(INFORMATION PROVIDED Opens)

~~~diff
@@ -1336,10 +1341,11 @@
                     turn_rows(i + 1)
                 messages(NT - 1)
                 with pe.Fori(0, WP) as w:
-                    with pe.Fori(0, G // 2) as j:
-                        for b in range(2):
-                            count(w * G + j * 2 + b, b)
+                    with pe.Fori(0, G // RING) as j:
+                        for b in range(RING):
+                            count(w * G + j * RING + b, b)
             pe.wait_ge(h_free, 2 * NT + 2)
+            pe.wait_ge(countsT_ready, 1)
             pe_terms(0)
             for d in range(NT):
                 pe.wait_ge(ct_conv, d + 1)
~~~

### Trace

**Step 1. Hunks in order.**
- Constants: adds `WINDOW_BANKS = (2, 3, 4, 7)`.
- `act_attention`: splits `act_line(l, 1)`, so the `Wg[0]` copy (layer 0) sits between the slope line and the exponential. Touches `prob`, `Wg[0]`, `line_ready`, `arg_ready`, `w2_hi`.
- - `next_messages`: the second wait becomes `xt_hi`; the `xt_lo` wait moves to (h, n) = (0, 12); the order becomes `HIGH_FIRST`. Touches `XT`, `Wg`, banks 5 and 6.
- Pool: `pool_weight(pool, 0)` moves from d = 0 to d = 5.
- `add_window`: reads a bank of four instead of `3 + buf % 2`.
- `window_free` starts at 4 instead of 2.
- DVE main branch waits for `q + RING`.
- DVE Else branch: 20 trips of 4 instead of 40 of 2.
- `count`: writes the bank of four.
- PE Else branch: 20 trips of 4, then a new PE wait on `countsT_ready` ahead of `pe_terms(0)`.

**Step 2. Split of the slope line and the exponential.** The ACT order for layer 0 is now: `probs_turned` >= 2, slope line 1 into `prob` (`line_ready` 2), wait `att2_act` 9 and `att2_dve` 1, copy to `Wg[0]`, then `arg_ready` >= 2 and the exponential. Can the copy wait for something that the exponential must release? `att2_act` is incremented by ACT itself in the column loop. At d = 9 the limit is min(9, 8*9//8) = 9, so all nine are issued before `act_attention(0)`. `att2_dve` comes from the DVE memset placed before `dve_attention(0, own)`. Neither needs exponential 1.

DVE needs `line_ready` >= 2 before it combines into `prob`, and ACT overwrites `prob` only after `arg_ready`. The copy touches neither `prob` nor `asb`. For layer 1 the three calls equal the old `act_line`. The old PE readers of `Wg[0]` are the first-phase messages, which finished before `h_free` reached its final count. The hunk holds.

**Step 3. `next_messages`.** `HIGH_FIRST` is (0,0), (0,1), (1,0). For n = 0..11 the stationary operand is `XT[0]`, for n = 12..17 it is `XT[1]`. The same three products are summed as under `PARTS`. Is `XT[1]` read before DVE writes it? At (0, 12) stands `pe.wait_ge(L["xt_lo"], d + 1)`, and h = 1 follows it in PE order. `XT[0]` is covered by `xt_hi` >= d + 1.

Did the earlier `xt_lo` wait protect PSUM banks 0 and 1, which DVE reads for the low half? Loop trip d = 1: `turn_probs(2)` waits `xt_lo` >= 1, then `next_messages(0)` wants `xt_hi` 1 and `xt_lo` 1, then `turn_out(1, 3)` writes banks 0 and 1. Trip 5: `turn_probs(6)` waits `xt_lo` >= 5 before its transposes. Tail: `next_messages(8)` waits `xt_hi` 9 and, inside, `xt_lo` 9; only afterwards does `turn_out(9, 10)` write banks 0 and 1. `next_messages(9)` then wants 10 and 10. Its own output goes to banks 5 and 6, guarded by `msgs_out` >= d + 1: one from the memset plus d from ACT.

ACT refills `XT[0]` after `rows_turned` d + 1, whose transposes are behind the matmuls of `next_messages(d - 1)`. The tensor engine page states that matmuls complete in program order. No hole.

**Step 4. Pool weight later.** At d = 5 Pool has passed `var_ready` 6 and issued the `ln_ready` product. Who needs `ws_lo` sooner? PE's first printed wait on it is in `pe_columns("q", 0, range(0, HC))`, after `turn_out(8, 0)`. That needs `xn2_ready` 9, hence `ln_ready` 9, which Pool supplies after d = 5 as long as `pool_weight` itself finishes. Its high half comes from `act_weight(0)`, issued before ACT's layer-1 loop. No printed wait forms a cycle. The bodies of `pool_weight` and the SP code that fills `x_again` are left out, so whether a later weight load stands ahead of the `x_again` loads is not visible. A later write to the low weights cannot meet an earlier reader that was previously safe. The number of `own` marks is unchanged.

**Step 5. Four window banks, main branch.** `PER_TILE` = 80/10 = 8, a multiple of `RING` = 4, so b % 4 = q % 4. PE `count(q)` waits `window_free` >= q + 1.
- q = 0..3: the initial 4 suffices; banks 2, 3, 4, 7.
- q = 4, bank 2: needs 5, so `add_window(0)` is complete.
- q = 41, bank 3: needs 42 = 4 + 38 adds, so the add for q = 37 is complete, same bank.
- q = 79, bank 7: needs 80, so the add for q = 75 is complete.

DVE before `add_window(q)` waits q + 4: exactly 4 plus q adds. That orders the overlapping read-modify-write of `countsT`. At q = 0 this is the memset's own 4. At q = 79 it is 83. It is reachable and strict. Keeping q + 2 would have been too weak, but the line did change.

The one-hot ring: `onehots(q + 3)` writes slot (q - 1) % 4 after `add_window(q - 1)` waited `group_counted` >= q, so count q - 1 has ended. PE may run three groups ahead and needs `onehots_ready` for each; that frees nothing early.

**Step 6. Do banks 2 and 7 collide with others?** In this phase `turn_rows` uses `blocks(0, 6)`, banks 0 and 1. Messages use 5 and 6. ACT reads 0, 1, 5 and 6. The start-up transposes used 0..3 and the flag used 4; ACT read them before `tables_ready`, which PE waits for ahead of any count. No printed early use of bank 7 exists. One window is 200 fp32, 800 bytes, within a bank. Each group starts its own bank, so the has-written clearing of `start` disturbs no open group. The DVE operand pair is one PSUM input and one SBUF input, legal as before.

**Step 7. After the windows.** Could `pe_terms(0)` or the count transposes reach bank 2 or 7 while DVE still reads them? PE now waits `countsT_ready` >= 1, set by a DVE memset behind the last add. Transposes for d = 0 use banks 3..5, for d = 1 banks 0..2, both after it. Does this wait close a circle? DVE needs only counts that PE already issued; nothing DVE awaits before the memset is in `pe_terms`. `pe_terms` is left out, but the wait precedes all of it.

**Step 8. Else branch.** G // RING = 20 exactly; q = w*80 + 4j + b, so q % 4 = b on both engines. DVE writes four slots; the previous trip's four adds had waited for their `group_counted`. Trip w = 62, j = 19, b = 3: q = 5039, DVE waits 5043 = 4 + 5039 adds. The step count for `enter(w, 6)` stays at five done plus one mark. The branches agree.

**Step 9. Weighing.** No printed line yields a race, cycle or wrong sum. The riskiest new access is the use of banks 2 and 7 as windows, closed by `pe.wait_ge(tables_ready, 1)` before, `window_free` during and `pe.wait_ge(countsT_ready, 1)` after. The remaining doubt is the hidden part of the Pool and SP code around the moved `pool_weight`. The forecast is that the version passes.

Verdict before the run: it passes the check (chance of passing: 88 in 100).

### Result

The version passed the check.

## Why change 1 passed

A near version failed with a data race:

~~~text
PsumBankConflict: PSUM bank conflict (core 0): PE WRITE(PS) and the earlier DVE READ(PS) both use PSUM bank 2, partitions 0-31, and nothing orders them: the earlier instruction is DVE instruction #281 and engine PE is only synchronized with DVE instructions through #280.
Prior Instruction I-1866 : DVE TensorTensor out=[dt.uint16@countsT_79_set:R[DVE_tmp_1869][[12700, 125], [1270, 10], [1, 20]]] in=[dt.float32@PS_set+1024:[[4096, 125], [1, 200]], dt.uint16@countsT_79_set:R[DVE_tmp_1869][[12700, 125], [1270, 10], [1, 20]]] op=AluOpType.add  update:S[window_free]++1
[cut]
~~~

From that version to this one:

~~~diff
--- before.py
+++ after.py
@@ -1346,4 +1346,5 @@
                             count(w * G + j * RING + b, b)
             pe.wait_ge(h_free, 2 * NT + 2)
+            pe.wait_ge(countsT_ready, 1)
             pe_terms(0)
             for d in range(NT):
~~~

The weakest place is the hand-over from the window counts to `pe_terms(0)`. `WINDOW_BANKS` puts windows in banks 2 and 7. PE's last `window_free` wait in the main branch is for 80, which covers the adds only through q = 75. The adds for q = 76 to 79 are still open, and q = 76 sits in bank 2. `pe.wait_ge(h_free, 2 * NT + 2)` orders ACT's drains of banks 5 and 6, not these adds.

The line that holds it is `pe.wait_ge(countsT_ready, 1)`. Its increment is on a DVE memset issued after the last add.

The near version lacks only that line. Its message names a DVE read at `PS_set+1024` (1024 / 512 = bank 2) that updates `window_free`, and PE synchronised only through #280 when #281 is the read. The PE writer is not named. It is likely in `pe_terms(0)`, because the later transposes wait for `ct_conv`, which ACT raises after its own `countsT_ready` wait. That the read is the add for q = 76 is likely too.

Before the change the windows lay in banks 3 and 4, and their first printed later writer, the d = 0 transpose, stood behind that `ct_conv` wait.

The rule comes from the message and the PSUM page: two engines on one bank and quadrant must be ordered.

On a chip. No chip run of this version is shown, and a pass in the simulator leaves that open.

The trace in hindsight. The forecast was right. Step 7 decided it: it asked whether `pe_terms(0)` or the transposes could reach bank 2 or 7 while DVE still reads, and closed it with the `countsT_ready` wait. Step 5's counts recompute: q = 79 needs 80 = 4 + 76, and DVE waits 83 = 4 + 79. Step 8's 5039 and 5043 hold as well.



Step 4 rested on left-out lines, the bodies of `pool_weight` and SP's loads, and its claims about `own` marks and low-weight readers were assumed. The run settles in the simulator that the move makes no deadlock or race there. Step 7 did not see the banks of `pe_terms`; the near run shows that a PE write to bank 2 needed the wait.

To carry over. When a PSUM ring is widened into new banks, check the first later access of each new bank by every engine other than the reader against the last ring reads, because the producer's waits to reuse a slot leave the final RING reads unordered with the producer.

(INFORMATION PROVIDED Closes)

▸ WORK ITEM
Using the records above, output exactly the lines from the first through the line that contains "banks 5 and 6.", with both of those included.

▸ RESULT OF THE EXERCISE
~~~diff
@@ -1336,10 +1341,11 @@
                     turn_rows(i + 1)
                 messages(NT - 1)
                 with pe.Fori(0, WP) as w:
-                    with pe.Fori(0, G // 2) as j:
-                        for b in range(2):
-                            count(w * G + j * 2 + b, b)
+                    with pe.Fori(0, G // RING) as j:
+                        for b in range(RING):
+                            count(w * G + j * RING + b, b)
             pe.wait_ge(h_free, 2 * NT + 2)
+            pe.wait_ge(countsT_ready, 1)
             pe_terms(0)
             for d in range(NT):
                 pe.wait_ge(ct_conv, d + 1)
~~~

### Trace

**Step 1. Hunks in order.**
- Constants: adds `WINDOW_BANKS = (2, 3, 4, 7)`.
- `act_attention`: splits `act_line(l, 1)`, so the `Wg[0]` copy (layer 0) sits between the slope line and the exponential. Touches `prob`, `Wg[0]`, `line_ready`, `arg_ready`, `w2_hi`.
- - `next_messages`: the second wait becomes `xt_hi`; the `xt_lo` wait moves to (h, n) = (0, 12); the order becomes `HIGH_FIRST`. Touches `XT`, `Wg`, banks 5 and 6.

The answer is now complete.